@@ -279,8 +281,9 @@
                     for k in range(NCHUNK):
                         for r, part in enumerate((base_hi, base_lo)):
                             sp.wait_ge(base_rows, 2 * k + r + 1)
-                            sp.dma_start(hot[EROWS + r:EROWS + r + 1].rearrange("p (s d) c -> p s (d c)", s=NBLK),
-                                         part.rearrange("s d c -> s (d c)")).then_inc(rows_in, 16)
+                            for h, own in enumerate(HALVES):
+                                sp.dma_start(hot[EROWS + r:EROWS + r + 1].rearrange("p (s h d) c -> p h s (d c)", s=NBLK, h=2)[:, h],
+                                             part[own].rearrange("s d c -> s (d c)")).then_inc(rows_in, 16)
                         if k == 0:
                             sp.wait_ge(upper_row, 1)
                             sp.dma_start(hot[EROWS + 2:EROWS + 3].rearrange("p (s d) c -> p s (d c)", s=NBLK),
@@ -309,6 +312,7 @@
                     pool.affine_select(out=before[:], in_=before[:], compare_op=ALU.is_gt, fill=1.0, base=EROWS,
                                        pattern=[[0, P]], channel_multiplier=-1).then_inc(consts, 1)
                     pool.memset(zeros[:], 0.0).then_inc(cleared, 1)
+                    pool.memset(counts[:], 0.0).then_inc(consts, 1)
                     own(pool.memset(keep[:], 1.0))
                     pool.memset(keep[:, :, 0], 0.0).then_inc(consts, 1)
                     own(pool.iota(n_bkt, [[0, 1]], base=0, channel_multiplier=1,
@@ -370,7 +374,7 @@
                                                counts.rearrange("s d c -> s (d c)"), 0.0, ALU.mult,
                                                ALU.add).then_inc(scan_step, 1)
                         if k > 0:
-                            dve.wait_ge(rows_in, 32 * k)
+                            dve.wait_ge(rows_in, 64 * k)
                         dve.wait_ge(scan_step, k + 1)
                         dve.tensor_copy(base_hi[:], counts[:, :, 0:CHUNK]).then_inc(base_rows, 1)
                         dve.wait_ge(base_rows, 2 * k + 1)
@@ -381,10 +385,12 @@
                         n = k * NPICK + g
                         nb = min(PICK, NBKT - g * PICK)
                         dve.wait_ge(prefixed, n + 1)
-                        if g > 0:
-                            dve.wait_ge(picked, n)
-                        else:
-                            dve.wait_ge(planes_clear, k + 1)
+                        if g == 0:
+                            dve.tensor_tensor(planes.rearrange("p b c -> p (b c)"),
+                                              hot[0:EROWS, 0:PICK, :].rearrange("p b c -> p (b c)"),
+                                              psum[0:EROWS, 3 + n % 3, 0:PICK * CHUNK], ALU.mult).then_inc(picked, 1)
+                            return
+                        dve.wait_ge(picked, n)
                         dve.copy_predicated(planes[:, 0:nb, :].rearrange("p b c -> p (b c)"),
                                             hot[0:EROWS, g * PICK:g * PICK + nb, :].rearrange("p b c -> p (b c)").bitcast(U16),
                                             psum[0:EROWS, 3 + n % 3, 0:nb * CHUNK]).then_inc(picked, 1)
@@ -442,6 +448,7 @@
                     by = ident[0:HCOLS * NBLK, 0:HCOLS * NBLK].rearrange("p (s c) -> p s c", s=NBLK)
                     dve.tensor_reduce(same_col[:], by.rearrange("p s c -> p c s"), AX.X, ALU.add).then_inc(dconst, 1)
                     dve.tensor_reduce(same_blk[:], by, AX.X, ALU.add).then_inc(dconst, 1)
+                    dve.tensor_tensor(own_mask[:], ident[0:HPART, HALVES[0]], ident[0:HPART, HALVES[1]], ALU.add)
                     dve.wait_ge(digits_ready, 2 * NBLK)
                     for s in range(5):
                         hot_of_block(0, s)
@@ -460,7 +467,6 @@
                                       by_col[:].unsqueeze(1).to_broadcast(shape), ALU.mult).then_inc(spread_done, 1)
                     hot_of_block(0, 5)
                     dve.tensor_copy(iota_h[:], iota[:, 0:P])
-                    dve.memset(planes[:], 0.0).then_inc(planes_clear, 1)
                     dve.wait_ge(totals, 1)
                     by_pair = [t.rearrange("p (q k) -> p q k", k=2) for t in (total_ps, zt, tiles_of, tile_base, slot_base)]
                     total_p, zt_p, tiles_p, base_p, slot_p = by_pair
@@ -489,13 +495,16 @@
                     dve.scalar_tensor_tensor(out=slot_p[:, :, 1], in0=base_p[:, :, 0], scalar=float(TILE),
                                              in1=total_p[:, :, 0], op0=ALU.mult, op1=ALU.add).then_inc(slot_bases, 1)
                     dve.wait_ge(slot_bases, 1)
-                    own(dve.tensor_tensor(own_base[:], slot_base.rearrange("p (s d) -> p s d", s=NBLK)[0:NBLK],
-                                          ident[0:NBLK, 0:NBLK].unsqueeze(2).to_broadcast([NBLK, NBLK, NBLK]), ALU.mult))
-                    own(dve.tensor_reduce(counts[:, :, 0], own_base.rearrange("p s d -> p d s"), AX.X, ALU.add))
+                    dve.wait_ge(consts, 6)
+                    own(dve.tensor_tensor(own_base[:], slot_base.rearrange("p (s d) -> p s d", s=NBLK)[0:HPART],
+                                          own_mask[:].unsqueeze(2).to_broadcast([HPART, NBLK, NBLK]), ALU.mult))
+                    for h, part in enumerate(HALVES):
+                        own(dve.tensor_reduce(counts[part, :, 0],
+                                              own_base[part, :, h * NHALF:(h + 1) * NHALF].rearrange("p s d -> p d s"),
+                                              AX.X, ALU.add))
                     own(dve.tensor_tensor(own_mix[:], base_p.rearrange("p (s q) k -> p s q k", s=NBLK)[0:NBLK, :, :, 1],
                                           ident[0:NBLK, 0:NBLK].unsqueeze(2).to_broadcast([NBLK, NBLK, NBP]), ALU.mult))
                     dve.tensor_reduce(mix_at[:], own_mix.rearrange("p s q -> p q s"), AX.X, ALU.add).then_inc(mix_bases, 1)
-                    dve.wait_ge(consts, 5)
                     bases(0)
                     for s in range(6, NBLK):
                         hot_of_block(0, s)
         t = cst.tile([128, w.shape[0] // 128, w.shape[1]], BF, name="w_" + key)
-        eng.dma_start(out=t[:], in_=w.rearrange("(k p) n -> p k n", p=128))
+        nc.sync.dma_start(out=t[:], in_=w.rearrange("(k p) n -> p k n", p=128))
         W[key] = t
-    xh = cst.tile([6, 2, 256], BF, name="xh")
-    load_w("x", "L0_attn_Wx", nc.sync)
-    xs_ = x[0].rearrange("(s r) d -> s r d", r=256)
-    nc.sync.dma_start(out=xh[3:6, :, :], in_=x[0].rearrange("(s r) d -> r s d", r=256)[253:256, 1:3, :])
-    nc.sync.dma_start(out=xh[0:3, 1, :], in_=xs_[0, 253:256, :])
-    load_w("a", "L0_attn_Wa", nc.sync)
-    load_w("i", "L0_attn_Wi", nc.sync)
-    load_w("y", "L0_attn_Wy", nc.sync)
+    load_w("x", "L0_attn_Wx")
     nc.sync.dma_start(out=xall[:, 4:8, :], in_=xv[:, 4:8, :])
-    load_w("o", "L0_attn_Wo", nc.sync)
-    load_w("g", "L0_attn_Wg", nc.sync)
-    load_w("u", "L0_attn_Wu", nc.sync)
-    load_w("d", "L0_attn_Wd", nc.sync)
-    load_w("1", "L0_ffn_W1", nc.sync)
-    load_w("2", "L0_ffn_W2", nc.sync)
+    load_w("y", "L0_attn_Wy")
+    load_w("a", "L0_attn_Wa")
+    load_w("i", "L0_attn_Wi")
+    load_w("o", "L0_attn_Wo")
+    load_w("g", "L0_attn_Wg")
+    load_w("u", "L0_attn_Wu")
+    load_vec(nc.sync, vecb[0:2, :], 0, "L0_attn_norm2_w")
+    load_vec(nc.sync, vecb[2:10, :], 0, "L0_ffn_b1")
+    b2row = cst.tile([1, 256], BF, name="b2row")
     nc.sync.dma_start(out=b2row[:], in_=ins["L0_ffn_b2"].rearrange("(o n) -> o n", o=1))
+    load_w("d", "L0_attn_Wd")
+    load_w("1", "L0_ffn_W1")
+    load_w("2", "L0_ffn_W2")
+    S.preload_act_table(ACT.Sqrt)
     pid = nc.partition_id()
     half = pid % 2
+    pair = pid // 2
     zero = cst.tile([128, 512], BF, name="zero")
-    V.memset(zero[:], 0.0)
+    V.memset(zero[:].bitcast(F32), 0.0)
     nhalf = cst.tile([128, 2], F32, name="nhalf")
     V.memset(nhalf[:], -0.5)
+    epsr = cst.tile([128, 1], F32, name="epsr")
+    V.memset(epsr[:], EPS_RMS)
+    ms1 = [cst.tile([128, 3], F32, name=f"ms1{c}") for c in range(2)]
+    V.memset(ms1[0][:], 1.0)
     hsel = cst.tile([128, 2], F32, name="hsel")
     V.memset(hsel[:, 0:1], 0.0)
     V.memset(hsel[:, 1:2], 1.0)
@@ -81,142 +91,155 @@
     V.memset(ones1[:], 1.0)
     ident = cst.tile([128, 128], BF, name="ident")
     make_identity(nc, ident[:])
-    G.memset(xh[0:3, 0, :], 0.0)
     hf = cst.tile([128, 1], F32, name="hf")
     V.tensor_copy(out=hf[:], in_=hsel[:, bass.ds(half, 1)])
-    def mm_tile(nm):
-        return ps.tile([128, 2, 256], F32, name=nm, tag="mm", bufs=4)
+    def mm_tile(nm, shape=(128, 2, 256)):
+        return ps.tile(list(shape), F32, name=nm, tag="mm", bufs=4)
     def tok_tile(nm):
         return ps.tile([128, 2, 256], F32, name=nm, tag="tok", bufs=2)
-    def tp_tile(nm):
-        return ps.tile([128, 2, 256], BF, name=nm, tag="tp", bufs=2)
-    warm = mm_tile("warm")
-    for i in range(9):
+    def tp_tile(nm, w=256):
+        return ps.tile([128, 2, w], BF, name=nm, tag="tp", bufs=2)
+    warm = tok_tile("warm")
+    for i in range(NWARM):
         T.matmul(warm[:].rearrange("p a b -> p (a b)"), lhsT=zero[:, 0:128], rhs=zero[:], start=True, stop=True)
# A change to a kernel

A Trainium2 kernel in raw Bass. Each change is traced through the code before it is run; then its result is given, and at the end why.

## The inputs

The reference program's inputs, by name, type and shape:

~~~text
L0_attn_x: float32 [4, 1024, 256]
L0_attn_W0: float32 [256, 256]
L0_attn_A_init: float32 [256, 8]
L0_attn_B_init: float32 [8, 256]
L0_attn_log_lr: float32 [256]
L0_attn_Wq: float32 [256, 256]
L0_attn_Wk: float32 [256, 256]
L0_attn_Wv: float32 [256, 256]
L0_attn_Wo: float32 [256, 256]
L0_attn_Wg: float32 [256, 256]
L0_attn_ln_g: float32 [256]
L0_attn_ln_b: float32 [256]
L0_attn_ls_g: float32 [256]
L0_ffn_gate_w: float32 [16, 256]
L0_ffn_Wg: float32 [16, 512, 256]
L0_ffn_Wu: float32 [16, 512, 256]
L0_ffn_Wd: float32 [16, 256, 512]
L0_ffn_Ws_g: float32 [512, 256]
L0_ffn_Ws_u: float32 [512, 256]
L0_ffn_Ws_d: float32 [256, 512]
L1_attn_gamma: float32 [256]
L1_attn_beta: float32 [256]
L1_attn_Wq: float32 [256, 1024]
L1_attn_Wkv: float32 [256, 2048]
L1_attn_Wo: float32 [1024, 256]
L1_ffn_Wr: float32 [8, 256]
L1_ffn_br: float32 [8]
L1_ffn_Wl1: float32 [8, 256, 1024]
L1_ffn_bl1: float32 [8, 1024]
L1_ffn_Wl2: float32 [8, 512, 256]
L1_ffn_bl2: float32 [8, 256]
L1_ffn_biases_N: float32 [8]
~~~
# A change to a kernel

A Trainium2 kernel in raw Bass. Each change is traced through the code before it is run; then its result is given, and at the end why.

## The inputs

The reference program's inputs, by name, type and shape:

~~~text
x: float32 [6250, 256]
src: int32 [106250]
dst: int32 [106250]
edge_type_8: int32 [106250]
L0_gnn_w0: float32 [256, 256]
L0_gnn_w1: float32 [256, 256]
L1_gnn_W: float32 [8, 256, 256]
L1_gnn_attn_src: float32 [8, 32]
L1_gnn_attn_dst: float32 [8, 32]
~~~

◆ About this exercise
Each line, from the one that holds "dst: int32 [106250]" through the last line of the entries, must be repeated exactly. Leave out everything else.

◆ Answer for this exercise
dst: int32 [106250]
edge_type_8: int32 [106250]
L0_gnn_w0: float32 [256, 256]
L0_gnn_w1: float32 [256, 256]
L1_gnn_W: float32 [8, 256, 256]
L1_gnn_attn_src: float32 [8, 32]
L1_gnn_attn_dst: float32 [8, 32]
~~~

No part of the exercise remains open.